> **Task brief**
List, from the lines below, each one with "silu" in it.

> **Information provided**
—————
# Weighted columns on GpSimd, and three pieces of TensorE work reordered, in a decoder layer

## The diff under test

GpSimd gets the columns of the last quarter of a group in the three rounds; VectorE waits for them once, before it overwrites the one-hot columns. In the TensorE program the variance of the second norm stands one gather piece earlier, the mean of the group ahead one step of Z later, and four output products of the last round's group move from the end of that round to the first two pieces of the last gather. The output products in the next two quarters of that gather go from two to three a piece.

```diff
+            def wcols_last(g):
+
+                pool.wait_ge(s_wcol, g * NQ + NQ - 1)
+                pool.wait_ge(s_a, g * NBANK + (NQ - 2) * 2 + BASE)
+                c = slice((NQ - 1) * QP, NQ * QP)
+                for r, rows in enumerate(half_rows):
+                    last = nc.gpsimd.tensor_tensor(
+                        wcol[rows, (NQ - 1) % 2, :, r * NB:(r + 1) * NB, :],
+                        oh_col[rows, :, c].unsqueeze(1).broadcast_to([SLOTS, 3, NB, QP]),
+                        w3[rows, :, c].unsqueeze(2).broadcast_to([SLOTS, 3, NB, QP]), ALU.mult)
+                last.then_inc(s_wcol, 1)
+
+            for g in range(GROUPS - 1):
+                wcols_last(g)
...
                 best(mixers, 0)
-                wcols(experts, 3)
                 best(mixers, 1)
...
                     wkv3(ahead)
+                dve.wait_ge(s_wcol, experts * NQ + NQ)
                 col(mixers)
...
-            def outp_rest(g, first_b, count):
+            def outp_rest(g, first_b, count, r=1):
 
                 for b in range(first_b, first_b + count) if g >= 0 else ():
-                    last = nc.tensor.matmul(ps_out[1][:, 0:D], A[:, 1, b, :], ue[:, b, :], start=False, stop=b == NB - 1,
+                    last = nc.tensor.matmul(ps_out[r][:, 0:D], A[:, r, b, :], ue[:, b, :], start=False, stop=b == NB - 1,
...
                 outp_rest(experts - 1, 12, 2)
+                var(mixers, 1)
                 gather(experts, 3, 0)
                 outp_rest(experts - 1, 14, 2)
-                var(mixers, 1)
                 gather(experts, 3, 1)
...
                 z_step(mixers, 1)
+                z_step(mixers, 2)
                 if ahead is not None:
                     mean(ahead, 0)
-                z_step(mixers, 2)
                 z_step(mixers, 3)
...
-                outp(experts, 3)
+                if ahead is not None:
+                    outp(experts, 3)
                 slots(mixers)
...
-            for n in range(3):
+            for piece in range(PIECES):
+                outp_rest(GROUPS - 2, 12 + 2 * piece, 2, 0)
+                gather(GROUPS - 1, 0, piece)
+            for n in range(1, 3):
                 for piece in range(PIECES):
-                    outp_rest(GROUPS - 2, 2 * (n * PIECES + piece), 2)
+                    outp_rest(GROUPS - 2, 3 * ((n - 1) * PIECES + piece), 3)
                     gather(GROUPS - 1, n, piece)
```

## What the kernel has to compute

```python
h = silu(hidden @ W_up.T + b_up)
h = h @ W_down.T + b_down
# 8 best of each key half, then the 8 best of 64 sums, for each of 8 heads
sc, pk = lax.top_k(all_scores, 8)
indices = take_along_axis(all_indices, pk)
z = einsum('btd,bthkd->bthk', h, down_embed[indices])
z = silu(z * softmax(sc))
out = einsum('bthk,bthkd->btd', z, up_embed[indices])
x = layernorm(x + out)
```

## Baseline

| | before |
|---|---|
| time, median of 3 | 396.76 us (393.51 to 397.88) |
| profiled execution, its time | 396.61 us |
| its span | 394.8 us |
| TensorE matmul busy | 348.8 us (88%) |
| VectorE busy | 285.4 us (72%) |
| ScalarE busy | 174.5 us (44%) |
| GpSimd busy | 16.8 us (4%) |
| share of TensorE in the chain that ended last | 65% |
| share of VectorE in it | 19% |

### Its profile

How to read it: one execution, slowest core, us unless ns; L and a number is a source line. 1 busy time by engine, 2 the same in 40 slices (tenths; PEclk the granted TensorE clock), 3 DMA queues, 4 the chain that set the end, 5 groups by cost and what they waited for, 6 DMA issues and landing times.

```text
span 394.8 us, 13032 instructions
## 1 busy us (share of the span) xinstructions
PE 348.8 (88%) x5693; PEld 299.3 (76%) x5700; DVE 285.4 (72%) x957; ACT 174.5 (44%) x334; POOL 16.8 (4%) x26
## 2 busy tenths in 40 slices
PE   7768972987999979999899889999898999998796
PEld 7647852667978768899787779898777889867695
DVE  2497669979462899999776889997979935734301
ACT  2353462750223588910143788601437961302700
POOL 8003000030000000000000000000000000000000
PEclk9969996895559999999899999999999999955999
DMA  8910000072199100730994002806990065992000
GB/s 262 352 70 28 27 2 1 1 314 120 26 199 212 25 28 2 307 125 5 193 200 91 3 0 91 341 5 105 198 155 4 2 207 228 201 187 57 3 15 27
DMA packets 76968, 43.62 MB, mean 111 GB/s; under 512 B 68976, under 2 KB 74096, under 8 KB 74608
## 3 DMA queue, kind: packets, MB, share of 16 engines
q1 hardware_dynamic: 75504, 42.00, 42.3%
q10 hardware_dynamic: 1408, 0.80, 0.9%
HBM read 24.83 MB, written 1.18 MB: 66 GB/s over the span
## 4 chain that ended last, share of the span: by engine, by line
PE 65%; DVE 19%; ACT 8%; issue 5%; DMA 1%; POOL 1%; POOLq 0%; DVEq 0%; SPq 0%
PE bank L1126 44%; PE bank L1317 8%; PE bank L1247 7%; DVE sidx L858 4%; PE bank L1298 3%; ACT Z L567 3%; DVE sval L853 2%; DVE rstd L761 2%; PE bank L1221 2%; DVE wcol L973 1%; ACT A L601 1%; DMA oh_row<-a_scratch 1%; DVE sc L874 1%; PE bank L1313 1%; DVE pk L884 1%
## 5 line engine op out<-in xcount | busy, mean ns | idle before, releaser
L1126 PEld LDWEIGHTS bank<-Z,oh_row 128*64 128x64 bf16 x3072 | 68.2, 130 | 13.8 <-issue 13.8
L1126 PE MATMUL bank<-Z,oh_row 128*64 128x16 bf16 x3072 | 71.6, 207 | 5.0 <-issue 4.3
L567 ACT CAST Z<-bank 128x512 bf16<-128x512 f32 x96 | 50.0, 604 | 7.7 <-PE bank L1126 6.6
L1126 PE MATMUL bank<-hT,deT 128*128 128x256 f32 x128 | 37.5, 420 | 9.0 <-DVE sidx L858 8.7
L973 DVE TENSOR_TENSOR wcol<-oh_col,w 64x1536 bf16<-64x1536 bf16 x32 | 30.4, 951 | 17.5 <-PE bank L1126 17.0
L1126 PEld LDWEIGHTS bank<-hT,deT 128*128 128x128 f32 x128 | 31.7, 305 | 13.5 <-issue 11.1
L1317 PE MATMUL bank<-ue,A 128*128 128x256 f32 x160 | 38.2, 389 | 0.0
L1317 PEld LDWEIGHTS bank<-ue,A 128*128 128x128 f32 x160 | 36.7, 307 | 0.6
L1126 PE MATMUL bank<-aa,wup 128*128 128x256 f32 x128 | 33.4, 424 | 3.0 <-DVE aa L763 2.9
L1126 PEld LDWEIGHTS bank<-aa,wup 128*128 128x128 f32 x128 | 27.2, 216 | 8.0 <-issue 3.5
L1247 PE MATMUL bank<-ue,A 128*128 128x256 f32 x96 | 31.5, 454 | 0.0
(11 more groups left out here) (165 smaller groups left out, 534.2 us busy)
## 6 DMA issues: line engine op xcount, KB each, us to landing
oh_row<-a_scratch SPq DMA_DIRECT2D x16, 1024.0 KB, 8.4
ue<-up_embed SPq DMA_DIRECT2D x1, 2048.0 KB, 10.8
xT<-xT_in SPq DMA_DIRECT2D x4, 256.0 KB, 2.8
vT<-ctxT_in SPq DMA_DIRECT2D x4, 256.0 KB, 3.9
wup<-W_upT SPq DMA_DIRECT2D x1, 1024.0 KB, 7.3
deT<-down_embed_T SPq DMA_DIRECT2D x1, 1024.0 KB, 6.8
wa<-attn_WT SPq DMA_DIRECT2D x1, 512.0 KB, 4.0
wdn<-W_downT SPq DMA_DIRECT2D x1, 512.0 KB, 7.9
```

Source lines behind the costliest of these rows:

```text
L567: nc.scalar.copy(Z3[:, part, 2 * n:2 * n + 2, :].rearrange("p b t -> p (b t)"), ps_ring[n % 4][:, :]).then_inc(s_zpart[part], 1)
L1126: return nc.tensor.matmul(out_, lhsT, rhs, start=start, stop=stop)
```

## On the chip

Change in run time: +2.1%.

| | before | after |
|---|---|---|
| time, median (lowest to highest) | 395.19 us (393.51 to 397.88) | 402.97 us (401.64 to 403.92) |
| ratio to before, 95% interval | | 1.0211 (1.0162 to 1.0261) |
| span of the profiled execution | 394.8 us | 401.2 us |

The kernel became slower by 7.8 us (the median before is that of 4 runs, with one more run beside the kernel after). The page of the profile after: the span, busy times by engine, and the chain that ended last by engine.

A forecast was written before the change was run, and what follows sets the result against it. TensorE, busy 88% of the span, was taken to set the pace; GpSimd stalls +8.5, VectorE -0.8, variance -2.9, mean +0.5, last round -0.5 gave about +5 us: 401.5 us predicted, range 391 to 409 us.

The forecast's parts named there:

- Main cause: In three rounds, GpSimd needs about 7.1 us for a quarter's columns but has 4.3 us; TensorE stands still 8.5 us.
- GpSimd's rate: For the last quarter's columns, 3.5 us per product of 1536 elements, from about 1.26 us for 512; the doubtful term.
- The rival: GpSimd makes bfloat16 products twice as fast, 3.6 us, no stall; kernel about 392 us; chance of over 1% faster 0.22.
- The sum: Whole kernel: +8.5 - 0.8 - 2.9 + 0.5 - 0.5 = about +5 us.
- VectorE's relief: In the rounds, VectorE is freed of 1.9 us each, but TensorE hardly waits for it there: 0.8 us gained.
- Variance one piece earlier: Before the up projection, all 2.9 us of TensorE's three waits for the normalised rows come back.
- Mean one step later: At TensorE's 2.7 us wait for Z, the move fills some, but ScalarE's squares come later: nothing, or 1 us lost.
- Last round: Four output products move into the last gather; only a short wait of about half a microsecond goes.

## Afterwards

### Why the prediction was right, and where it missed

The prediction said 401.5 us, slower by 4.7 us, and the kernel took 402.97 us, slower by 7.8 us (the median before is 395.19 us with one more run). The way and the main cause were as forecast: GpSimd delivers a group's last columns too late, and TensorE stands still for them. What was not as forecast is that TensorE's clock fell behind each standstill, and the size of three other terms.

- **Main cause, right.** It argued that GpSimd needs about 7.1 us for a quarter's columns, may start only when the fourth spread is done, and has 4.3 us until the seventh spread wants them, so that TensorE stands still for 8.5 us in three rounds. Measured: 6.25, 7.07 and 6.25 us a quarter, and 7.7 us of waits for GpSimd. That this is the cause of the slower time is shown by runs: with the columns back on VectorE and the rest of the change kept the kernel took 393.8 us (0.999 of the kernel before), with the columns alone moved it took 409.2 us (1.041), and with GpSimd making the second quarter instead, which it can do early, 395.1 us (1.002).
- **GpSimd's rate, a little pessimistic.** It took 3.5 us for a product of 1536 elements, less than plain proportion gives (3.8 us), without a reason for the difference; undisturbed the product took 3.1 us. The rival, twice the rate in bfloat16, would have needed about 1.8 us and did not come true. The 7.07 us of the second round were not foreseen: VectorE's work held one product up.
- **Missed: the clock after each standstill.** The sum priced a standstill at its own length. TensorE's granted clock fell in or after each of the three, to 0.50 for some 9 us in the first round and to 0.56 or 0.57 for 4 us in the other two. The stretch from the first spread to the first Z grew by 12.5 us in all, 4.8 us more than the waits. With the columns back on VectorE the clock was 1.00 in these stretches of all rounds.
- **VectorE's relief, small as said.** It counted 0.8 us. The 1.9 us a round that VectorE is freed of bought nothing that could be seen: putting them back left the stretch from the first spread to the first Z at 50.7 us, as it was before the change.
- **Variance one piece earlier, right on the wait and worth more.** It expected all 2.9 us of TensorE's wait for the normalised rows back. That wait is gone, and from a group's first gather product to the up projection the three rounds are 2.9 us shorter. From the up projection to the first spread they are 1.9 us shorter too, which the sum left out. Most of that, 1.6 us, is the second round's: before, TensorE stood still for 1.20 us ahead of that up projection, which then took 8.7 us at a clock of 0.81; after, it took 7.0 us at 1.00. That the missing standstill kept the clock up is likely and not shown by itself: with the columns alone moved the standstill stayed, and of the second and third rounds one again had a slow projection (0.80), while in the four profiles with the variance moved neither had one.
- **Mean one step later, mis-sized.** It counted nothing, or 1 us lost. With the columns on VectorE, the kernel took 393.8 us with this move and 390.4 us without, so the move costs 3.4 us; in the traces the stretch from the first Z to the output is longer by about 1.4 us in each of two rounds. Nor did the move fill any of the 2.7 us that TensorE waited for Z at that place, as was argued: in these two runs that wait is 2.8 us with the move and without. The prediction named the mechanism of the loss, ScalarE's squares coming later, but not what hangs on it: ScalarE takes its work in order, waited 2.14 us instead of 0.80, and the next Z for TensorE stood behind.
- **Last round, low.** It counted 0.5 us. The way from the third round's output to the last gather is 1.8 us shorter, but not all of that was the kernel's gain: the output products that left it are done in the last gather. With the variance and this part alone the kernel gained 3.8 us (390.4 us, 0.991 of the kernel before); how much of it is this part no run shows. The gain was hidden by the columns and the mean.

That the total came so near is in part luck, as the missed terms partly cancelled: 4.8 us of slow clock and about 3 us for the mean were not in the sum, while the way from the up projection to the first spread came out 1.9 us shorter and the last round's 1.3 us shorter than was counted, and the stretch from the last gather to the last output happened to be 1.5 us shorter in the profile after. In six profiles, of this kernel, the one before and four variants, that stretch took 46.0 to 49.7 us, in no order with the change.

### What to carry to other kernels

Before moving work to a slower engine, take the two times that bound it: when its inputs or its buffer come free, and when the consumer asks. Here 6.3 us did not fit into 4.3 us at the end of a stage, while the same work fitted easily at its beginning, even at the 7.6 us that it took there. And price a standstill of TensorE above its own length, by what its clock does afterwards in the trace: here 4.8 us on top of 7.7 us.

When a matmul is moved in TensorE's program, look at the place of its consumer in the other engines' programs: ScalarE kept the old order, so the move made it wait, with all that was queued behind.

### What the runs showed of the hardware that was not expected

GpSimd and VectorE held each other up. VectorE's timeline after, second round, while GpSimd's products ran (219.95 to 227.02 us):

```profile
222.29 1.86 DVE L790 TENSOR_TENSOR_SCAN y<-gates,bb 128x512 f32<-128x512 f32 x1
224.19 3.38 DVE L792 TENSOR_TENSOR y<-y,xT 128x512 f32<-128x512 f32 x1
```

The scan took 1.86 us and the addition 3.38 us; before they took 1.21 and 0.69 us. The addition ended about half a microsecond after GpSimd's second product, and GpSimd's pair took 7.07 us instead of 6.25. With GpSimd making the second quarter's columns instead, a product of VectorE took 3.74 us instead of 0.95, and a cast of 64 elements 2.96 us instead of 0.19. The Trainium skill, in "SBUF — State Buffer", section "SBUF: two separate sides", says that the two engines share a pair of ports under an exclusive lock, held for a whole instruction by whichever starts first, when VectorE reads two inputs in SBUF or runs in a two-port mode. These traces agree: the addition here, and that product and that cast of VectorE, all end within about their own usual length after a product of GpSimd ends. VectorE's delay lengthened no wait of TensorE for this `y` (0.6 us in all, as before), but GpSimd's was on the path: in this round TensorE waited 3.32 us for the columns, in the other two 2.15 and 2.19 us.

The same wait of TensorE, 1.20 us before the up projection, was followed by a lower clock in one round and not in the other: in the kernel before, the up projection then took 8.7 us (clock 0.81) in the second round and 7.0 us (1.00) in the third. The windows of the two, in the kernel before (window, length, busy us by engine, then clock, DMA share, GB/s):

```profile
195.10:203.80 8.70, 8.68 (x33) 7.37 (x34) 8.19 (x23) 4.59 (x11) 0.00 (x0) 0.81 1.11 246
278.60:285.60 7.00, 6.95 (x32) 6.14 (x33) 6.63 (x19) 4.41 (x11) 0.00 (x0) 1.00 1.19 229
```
—————
> **Output for this task**
h = silu(hidden @ W_up.T + b_up)
z = silu(z * softmax(sc))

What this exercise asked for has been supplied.